I have tried TextDevice to extract text and you have provided an option to extract data Pure or Raw which is good but i need to use ParagraphAbsorber since i need the exact location of the Text, below code snippet

private static void ParseDocument(Aspose.Pdf.Document doc)
{
Aspose.Pdf.Text.ParagraphAbsorber absorber = new Aspose.Pdf.Text.ParagraphAbsorber();

        absorber.Visit(doc);

        for (int pageIndex = 0; pageIndex < absorber.PageMarkups.Count; pageIndex++)
        {
            Aspose.Pdf.Text.PageMarkup markup = absorber.PageMarkups[pageIndex];

            for (int sectionIndex = 0; sectionIndex < markup.Sections.Count; sectionIndex++)
            {
                Aspose.Pdf.Text.MarkupSection section = markup.Sections[sectionIndex];

                for (int paragraphIndex = 0; paragraphIndex < section.Paragraphs.Count; paragraphIndex++)
                {
                    Aspose.Pdf.Text.MarkupParagraph paragraph = section.Paragraphs[paragraphIndex];
					Console.WriteLine($"Paragraph {paragraphIndex} Text: {paragraph.Text}");

                    for (int lineIndex = 0; lineIndex < paragraph.Lines.Count; lineIndex++)
                    {
                        List<Aspose.Pdf.Text.TextFragment> line = paragraph.Lines[lineIndex];

                        for (int fragmentIndex = 0; fragmentIndex < line.Count; fragmentIndex++)
                        {
                            Aspose.Pdf.Text.TextFragment fragment = line[fragmentIndex];
							Console.WriteLine($"Fragment {fragmentIndex} Text: {fragment.Text}");

                            for (int segmentIndex = 0; segmentIndex < fragment.Segments.Count; segmentIndex++)
                            {
                                Aspose.Pdf.Text.TextSegment segment = fragment.Segments[segmentIndex + 1];
								Console.WriteLine($"Segment {segmentIndex} Text: {segment.Text}");
                            }
                        }
                    }
                }
            }
        }
    }

asad.ali · February 14, 2022, 10:48pm

@CsMaster1984

Can you please share a bit more details like how you are getting the trimmed value?

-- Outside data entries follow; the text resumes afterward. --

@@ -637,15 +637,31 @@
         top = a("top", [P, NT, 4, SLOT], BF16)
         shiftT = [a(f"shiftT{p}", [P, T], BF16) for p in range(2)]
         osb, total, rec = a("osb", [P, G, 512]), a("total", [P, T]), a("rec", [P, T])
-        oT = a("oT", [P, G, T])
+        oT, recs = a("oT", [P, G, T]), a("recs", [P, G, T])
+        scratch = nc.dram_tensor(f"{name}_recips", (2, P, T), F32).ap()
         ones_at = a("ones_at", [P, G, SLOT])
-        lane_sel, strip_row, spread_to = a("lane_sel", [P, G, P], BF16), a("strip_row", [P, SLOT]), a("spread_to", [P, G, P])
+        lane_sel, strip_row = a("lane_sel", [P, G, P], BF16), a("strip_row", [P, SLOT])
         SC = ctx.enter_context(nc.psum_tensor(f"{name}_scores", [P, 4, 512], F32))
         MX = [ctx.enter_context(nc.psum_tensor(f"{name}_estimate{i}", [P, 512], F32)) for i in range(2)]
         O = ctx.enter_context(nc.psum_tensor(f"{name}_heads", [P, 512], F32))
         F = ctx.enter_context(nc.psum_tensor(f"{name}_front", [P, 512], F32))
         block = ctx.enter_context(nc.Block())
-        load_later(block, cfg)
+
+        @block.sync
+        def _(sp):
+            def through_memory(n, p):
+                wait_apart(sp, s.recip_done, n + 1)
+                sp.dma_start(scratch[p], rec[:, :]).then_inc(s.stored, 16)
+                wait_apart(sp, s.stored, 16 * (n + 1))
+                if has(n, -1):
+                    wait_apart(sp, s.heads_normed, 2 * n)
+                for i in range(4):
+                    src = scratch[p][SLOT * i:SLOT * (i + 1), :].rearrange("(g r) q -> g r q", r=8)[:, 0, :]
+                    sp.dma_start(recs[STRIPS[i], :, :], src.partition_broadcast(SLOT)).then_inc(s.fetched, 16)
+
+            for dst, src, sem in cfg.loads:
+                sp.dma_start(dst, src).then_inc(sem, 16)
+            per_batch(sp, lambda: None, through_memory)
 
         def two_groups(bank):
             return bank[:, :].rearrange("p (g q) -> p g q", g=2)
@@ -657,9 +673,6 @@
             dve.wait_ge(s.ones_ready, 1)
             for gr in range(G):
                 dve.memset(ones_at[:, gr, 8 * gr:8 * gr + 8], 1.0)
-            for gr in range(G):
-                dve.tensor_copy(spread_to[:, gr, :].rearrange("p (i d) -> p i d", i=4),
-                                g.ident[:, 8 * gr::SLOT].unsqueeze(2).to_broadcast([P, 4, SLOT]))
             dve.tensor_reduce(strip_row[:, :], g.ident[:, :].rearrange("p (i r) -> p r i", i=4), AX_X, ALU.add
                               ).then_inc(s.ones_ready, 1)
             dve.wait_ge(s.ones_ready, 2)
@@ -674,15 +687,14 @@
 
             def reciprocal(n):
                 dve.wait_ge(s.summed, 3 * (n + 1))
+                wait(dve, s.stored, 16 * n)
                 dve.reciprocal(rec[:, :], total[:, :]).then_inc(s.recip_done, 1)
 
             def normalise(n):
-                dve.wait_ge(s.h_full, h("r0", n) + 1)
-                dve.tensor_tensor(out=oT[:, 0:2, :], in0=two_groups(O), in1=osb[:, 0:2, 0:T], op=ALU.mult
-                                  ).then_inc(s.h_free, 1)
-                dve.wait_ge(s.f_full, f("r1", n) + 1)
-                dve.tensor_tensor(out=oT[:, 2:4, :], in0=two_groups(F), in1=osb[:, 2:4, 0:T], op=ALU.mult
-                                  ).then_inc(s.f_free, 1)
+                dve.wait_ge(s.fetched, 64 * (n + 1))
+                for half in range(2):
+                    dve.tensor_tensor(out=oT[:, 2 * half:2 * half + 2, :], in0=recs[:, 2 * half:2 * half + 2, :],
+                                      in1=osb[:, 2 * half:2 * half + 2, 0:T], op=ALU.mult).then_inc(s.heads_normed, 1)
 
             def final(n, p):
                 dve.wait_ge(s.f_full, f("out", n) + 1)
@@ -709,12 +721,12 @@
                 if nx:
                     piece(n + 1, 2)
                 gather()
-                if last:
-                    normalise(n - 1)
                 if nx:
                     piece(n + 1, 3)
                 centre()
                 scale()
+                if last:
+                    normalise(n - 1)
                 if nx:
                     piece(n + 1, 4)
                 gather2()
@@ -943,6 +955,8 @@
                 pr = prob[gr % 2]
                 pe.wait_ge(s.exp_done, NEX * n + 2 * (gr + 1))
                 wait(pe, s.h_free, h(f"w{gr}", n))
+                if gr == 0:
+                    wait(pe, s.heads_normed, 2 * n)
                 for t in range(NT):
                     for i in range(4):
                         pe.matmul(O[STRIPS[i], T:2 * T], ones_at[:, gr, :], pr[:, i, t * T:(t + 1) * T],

Please share a sample PDF document along with the output details that you are getting and an expected output sample so that we may further proceed to assist you accordingly.

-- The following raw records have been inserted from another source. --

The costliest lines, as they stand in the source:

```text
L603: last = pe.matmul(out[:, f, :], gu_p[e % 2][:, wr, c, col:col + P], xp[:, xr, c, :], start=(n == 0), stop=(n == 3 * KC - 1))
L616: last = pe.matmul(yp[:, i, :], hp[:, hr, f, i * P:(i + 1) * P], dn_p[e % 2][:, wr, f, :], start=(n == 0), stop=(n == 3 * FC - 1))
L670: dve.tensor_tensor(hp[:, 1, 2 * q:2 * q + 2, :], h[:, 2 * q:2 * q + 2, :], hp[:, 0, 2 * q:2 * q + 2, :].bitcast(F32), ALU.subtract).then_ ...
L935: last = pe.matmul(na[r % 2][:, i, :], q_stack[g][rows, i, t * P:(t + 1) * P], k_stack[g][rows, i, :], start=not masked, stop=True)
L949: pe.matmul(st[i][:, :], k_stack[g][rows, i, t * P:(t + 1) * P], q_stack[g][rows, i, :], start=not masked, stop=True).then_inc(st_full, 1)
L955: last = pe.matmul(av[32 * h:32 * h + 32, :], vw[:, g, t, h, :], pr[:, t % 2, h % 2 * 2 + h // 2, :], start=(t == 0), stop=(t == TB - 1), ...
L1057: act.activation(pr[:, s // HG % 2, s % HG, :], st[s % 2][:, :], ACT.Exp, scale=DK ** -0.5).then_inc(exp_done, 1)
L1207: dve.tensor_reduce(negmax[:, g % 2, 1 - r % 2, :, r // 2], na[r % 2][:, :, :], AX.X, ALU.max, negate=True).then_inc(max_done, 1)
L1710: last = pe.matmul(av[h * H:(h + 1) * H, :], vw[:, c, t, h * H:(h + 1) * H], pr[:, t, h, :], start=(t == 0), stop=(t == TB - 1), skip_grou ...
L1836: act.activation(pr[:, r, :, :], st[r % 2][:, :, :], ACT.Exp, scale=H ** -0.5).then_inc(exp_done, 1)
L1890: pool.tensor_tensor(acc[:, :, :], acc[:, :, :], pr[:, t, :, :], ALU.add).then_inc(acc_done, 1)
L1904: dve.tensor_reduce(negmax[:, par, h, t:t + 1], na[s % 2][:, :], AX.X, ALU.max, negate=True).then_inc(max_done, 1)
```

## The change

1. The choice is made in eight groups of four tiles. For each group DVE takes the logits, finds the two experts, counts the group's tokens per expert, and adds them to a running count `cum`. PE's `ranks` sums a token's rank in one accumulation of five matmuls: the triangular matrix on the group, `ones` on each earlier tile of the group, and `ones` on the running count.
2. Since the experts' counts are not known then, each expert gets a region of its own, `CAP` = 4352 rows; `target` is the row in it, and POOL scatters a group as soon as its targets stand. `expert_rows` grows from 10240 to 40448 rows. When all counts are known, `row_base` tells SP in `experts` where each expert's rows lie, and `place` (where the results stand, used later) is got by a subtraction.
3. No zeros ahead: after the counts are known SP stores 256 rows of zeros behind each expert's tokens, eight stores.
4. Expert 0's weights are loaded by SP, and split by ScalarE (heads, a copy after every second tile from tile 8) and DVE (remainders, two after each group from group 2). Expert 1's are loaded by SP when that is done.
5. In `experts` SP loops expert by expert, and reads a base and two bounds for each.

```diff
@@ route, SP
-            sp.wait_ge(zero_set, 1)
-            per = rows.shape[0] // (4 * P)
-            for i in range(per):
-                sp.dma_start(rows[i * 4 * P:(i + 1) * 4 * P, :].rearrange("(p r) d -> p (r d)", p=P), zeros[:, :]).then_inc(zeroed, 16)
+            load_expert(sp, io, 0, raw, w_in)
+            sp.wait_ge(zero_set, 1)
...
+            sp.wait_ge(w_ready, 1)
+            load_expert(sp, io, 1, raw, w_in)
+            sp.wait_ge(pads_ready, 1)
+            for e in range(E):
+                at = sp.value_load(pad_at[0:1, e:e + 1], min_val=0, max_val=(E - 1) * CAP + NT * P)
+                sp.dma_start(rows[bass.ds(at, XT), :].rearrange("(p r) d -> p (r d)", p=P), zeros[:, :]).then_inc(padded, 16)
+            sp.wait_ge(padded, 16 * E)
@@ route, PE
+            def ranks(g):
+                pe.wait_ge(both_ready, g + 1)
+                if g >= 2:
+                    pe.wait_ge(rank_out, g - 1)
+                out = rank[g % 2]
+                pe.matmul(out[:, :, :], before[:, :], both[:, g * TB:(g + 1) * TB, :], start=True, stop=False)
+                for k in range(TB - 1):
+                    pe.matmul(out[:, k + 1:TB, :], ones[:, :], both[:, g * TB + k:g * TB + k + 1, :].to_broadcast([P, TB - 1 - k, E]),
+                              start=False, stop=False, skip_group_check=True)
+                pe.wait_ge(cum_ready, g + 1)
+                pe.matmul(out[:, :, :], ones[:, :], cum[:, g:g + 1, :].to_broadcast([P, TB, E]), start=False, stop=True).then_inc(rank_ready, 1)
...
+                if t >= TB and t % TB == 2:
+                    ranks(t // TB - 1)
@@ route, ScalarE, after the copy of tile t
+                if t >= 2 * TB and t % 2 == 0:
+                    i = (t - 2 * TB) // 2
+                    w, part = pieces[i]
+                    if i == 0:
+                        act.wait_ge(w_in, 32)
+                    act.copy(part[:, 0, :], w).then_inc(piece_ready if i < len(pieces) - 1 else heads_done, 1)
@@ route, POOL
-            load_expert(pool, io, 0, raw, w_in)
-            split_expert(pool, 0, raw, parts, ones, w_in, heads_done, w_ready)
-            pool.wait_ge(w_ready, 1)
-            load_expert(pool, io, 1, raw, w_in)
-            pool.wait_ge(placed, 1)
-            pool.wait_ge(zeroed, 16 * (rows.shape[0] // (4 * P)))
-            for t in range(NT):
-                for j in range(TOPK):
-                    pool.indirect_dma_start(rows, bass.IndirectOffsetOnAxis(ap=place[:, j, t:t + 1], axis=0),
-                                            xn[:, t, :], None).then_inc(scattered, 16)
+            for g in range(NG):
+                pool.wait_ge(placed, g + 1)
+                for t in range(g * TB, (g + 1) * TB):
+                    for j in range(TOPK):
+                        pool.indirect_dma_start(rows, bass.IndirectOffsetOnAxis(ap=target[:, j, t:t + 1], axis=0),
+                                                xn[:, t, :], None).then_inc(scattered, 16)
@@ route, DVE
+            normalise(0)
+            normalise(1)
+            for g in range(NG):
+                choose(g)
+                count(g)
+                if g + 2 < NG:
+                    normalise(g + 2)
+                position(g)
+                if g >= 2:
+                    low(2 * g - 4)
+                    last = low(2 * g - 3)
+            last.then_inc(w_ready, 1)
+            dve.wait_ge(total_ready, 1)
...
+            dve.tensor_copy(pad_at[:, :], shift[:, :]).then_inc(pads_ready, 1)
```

CsMaster1984 · February 19, 2022, 12:48pm

Crystal Reports - PrintTest - 20220213 203637315.pdf (169.7 KB)
ParagraphAbsorber Output.png (37.8 KB)
TextDevice Extraction.png (6.7 KB)

Hi asad.ali
I have attached the original PDF document and also result of Paragraph Absorber output and output when i tried using textdevice-text extraction,

I have highlighted the output of first paragraph using both options, as you can see from paragraph absorber output the spaces are not there unlike text extraction the spaces and full line text is there

thanks in advance

asad.ali · February 19, 2022, 8:11pm

@CsMaster1984

Thanks for sharing more details.

Please confirm do you want to get the exact coordinates of a paragraphs on PDF Page? We will try to create a code example accordingly and share it with you. Please share how do you want to utilize the obtained location of the paragraph text?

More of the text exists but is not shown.